Data for the task:
*** Block opens ***

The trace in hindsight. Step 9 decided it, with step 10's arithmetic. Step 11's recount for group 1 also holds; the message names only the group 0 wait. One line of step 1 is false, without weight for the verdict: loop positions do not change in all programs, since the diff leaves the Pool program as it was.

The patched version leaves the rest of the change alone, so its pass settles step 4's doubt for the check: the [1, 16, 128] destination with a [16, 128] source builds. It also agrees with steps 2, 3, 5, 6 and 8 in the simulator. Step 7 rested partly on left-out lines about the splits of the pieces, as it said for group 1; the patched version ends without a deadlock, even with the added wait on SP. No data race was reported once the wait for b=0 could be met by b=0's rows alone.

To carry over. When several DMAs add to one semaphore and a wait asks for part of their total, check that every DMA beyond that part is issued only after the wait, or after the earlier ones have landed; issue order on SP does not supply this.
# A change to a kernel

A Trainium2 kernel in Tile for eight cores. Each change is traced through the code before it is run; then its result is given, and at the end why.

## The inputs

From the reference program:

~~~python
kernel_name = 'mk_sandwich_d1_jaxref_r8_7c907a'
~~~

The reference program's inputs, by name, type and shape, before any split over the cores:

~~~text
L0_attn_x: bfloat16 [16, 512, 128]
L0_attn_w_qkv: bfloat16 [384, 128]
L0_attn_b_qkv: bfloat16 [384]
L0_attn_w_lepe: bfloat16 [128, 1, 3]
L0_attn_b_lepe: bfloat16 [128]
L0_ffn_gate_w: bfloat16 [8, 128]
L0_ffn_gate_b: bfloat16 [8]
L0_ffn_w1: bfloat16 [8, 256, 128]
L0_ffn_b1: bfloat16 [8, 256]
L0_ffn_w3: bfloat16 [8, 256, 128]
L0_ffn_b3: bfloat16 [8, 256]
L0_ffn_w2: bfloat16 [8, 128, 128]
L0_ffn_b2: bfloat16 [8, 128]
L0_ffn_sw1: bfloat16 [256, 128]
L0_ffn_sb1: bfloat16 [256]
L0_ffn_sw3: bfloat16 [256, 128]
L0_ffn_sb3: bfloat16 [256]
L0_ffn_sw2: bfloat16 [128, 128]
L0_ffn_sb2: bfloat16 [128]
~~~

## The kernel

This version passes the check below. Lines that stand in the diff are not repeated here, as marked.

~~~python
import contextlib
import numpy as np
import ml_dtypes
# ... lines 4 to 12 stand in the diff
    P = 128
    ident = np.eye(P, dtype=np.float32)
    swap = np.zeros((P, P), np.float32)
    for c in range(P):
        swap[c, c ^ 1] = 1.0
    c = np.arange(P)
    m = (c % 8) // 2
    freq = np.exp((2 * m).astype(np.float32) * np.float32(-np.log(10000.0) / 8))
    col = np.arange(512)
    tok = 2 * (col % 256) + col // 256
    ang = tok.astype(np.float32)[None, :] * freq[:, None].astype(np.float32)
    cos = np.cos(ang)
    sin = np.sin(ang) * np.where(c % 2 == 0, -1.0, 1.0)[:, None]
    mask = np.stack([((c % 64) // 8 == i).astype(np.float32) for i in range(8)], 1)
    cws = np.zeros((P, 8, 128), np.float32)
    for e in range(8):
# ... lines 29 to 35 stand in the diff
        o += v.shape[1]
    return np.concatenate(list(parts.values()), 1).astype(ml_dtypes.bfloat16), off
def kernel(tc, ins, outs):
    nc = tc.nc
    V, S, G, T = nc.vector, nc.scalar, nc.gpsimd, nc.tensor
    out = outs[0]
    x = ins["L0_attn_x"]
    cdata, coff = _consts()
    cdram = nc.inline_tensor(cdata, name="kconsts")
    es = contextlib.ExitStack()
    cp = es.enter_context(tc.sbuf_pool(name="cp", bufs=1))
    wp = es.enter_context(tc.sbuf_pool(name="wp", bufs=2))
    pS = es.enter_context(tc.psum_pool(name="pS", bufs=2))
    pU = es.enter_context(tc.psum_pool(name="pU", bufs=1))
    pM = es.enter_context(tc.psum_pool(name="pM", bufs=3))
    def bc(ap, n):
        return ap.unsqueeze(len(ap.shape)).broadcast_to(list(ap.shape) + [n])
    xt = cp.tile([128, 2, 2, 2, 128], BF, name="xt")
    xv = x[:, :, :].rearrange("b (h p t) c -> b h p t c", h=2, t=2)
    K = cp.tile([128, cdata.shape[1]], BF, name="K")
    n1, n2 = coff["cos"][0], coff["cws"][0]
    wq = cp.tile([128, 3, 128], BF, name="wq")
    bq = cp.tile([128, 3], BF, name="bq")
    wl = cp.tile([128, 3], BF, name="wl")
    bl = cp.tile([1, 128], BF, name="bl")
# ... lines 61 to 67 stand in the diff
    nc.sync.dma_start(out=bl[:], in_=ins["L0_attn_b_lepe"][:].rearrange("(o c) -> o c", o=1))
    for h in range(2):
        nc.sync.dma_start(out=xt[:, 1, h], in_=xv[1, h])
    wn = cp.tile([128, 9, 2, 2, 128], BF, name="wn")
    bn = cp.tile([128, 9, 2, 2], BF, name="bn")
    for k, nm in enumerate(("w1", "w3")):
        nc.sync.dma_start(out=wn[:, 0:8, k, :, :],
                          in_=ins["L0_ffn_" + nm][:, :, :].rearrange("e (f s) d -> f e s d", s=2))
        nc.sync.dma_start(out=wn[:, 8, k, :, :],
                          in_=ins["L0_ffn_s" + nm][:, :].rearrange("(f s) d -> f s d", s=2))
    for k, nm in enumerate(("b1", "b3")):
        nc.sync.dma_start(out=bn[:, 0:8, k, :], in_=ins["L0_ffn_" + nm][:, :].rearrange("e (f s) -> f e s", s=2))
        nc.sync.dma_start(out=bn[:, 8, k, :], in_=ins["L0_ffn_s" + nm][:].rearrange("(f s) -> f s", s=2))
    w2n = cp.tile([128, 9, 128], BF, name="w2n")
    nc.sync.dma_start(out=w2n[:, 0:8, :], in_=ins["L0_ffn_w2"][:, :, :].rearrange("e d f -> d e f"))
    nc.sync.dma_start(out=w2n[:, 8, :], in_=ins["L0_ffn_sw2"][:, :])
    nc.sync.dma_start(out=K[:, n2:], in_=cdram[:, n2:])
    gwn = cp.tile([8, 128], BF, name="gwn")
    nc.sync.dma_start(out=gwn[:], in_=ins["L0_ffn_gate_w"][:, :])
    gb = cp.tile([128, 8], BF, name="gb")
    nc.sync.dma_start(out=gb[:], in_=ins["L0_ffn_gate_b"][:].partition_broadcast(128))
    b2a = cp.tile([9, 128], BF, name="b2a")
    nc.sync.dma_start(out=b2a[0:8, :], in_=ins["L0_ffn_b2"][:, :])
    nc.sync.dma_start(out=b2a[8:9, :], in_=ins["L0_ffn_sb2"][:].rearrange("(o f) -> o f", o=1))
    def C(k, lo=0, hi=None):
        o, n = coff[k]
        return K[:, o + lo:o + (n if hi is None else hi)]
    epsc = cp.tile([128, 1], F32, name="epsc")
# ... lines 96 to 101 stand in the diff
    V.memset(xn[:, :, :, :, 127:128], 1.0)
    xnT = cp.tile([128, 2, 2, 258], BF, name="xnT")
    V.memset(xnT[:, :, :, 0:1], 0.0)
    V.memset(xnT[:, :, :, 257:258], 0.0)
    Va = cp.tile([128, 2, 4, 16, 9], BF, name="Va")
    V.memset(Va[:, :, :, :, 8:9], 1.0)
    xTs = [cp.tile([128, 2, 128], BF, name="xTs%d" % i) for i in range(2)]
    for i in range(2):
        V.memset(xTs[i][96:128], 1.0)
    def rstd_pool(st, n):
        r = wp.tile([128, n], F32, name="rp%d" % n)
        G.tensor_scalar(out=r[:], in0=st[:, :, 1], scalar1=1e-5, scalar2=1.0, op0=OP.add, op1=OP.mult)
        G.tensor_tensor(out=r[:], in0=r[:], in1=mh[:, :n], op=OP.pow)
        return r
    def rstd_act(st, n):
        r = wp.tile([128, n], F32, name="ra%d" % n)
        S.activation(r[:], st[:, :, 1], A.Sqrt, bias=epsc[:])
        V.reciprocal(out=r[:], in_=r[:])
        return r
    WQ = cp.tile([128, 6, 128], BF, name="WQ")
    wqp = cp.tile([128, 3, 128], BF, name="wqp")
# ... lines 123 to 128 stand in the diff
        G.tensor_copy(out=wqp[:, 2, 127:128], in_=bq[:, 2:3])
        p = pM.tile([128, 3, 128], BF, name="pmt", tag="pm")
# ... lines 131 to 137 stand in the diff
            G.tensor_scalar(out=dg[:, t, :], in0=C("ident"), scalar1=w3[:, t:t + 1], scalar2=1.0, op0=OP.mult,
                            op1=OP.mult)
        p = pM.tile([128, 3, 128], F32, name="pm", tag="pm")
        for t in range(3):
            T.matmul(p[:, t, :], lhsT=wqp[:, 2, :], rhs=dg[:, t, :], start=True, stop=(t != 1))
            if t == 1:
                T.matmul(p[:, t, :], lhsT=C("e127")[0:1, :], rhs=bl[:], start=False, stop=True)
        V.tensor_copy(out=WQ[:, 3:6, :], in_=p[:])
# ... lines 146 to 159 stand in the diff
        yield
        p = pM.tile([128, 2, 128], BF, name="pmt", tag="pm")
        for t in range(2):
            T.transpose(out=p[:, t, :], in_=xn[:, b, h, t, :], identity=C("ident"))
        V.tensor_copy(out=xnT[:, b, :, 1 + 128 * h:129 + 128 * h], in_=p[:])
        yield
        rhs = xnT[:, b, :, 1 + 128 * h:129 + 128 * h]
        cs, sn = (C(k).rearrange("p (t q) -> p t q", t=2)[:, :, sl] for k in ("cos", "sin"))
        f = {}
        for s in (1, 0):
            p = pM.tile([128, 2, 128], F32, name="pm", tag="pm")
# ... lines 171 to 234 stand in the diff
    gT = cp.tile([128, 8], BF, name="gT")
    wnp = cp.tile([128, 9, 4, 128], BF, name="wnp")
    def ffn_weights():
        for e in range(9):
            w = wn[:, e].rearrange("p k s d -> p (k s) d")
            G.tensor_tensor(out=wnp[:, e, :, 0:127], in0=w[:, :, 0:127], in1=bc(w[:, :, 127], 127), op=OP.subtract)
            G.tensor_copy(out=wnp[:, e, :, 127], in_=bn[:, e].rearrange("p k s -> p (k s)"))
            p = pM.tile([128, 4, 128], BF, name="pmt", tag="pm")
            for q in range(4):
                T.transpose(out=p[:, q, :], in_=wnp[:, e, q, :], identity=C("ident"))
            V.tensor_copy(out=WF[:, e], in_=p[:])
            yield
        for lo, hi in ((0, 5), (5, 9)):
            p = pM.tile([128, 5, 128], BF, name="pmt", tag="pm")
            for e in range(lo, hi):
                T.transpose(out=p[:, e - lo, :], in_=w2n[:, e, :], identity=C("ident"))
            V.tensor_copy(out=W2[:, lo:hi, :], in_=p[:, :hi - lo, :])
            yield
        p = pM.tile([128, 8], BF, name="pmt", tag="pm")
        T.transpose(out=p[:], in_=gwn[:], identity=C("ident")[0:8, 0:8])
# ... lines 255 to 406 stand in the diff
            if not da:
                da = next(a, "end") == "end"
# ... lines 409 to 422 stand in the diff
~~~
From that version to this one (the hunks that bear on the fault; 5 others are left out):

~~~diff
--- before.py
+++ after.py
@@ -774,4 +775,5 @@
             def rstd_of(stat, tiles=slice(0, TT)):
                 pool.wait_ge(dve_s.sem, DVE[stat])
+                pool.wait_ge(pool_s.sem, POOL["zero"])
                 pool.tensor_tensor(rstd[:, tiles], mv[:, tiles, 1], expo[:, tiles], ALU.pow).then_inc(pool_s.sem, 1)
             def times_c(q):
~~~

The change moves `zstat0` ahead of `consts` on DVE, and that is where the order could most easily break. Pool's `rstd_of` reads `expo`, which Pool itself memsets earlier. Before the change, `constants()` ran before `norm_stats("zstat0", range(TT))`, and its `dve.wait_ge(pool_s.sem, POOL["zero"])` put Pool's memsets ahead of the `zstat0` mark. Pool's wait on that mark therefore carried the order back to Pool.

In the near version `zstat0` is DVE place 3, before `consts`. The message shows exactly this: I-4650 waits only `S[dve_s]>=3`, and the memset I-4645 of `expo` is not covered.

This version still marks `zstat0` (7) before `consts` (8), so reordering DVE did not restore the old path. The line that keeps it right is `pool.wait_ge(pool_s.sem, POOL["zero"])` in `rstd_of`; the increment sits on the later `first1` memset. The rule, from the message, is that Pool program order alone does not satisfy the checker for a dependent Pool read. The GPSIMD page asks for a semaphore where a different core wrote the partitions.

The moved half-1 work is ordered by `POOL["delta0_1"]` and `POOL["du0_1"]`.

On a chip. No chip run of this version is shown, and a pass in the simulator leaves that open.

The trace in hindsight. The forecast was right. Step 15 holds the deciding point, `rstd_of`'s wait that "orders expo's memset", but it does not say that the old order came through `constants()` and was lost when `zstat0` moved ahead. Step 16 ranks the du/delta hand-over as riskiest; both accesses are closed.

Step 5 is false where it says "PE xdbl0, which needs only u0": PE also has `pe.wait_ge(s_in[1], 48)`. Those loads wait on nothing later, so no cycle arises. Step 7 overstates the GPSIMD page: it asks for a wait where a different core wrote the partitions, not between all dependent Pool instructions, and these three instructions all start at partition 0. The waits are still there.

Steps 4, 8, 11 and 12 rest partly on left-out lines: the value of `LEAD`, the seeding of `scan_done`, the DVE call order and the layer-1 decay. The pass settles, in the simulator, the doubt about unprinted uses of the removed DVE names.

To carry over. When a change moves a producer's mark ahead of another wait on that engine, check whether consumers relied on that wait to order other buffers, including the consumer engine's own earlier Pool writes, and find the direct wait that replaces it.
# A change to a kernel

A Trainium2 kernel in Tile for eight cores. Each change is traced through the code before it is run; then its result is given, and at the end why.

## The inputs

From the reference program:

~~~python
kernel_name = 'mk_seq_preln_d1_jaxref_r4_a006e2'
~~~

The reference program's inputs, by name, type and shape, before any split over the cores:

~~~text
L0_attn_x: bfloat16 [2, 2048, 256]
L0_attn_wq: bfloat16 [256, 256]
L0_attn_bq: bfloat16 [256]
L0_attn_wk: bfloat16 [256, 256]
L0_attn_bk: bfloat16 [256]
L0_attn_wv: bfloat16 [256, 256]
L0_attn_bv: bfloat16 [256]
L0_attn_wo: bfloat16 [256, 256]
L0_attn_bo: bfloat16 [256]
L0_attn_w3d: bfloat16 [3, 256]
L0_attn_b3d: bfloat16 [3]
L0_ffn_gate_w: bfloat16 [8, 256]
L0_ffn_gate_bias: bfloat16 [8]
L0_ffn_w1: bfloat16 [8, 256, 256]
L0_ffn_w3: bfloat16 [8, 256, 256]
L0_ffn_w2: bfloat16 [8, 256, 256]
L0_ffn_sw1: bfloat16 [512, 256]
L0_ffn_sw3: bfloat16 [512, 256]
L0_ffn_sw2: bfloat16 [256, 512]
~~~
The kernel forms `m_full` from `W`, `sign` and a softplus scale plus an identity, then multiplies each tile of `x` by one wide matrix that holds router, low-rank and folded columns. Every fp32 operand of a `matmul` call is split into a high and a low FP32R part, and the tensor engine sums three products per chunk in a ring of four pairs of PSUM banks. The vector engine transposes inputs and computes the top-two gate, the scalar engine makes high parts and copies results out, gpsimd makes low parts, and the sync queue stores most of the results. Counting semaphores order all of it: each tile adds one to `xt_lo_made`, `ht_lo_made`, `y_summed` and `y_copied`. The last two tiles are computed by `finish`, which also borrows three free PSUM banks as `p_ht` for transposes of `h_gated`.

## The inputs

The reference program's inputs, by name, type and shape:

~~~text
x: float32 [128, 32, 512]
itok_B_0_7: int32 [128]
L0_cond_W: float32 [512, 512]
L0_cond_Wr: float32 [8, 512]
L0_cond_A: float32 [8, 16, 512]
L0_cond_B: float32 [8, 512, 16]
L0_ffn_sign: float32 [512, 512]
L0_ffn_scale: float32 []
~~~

*** Block closes ***

Goal of the exercise: Please write out, exactly as they appear above, only the lines in the stretch from the line with "L0_ffn_sw1: bfloat16 [256, 128]" through the line with "This version passes".

Reply:
L0_ffn_sw1: bfloat16 [256, 128]
L0_ffn_sb1: bfloat16 [256]
L0_ffn_sw3: bfloat16 [256, 128]
L0_ffn_sb3: bfloat16 [256]
L0_ffn_sw2: bfloat16 [128, 128]
L0_ffn_sb2: bfloat16 [128]
~~~

## The kernel

This version passes the check below. Lines that stand in the diff are not repeated here, as marked.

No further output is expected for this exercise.